For example, 2y + 7 = 21 becomes 2y = 21 – 7.

(b) If one side of an equation is the product of two or more numbers or expressions, and we remove one of the factors, then the other side should be divided by this factor for the equality to hold.

For example, 2y = 14 becomes y = 14 ÷ 2.

(c) If one side of an equation is the quotient of two numbers or expressions, and we remove the divisor, then the other side should be multiplied by this divisor for the equality to hold.

For example, u/15 = 6 becomes u = 6 × 15.

Solving Problems

Forming and solving equations gives us the ability to find solutions to many problems in our lives.
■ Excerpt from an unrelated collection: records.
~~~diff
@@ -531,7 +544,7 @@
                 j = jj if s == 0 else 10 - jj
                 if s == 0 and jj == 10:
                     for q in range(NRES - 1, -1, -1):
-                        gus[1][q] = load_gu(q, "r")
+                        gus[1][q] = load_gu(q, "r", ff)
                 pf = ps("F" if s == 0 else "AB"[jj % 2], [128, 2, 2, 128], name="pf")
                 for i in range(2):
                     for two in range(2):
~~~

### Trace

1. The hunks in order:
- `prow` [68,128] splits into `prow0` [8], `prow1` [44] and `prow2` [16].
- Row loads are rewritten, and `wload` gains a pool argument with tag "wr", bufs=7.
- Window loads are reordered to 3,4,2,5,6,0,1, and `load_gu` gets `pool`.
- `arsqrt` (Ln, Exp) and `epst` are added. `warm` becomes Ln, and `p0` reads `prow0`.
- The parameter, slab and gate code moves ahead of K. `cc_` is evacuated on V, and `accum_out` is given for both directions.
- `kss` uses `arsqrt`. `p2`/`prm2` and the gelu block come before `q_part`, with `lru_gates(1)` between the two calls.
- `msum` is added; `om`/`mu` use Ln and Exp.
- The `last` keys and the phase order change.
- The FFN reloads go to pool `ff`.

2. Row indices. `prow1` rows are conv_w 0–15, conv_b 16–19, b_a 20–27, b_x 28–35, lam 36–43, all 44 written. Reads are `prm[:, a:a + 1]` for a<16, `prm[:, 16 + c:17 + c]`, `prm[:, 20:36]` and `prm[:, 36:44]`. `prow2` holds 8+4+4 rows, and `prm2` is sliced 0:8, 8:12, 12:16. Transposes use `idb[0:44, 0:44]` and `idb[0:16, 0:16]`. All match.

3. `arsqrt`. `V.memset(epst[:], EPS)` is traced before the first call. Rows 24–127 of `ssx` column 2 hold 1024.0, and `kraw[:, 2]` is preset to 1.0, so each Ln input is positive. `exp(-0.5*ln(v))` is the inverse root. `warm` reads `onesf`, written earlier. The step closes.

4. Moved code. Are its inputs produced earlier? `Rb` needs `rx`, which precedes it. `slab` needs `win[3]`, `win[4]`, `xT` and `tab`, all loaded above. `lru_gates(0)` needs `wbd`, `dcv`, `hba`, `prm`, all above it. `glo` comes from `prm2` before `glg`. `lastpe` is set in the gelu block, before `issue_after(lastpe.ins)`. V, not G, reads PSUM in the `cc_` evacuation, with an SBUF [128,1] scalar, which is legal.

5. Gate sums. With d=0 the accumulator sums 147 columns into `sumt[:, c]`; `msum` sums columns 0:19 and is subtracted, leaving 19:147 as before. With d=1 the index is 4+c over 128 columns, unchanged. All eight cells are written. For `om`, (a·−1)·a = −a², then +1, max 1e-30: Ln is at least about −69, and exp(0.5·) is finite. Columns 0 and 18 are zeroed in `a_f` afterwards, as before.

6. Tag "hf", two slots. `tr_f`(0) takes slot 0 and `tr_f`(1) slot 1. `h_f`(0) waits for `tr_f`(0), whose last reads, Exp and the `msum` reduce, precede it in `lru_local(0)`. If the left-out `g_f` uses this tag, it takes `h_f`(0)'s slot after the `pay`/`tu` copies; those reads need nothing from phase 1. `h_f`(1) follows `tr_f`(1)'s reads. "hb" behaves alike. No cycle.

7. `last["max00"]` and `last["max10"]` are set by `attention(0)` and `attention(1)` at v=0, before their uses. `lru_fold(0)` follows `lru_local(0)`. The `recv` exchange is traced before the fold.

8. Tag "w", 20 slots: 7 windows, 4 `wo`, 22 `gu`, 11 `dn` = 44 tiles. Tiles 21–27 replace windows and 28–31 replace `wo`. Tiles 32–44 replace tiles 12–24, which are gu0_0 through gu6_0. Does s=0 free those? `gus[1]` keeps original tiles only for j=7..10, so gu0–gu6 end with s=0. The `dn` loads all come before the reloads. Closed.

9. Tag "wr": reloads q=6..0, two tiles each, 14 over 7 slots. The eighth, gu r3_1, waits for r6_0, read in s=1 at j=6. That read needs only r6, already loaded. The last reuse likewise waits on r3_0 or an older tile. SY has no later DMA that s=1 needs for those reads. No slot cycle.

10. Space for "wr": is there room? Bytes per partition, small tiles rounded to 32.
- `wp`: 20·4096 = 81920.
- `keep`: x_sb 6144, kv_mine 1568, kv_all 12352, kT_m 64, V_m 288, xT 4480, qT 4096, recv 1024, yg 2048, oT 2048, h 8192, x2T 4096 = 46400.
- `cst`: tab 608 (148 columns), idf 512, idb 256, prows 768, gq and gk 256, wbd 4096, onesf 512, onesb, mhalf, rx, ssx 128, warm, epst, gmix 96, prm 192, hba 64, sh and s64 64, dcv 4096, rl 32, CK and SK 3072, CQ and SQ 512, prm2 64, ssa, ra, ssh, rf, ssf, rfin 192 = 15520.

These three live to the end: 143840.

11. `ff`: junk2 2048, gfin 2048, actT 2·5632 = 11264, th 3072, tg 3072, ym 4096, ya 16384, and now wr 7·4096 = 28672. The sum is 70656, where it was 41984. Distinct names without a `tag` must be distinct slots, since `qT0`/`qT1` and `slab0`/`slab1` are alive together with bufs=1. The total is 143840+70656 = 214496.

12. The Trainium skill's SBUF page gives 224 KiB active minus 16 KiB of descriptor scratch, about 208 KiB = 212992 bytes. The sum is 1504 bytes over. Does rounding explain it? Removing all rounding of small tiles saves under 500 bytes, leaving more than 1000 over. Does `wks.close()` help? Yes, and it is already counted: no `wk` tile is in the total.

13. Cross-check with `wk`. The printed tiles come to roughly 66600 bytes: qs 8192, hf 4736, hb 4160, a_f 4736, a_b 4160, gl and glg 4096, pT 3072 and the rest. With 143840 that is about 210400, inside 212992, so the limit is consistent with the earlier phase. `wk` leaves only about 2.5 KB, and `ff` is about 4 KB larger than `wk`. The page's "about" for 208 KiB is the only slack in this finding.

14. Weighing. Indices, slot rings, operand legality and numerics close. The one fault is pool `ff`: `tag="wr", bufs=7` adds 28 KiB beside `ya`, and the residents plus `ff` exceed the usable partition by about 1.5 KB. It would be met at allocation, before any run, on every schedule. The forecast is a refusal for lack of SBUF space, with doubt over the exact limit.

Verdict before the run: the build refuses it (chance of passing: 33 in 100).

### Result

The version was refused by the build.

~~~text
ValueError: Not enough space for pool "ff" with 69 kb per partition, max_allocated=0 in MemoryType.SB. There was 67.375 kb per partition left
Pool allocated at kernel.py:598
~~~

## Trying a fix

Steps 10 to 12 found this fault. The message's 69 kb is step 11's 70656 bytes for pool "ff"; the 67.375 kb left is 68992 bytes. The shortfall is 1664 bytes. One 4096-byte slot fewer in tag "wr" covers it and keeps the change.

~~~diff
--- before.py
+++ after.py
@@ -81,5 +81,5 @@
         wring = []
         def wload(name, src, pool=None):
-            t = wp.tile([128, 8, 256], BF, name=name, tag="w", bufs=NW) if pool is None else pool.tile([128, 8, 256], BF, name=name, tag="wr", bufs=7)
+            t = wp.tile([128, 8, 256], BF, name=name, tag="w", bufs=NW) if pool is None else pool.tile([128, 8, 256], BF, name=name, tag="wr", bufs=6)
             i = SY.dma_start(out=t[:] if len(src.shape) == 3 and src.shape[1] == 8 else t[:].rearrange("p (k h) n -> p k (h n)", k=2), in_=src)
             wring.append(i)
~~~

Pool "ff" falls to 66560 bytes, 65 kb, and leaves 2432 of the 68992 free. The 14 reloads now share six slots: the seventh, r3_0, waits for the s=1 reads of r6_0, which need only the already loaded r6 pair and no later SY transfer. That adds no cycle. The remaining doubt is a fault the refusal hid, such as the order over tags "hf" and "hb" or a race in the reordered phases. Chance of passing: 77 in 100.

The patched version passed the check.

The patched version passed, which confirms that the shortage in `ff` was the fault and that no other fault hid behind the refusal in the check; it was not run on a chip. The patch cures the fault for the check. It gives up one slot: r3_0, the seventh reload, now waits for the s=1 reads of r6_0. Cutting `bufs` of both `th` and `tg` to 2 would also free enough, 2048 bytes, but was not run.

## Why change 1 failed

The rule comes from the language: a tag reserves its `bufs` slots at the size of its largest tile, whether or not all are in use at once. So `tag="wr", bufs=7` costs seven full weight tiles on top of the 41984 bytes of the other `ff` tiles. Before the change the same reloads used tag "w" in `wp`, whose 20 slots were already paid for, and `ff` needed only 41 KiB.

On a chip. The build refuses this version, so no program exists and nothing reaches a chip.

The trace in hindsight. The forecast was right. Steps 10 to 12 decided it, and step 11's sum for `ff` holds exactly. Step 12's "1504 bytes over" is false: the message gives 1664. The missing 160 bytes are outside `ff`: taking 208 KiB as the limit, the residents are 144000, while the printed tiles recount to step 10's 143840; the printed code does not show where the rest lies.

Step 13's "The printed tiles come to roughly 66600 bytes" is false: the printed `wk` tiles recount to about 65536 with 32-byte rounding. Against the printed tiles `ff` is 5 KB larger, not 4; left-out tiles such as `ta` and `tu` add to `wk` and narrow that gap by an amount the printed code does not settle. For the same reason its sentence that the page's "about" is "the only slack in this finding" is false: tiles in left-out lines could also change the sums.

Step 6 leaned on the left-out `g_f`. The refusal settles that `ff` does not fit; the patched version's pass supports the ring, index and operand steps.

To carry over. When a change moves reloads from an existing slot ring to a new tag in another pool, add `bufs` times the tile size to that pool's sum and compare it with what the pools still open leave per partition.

Let us see a few such examples.

Example 7: Ranjana’s Sequence of Arrangements

Question: Ranjana creates a sequence of arrangements with square tiles as shown below. Can she extend the sequence and make an arrangement using 100 tiles? If yes, which step in the sequence will it be?

Step 1	Step 2	Step 3	Step 4
4 tiles	7 tiles	10 tiles	13 tiles

She can look at the pattern in different ways.

Method 1:

Step 1: 1 + 1 + 1 + 1 = 4
Step 2: 2 + 2 + 2 + 1 = 7
Step 3: 3 + 3 + 3 + 1 = 10
Step 4: 4 + 4 + 4 + 1 = 13
Step k: k + k + k + 1 = 3k + 1

Method 2:

Step 1: 1 + 3 = 4
Step 2: 4 + (4 × 1 + 3) = 4 + 7 = 11 (This doesn’t match the pattern given, so let me recalculate)
Actually looking at the image pattern more carefully:
Step 1: 4 tiles
Step 2: 4 + 3 = 7 tiles
Step 3: 4 + 3 + 3 = 10 tiles
Step 4: 4 + 3 + 3 + 3 = 13 tiles
Pattern: 4 + 3(k-1) = 4 + 3k – 3 = 3k + 1

We have the expression 3k + 1 which gives the number of tiles needed to make an arrangement in Step k.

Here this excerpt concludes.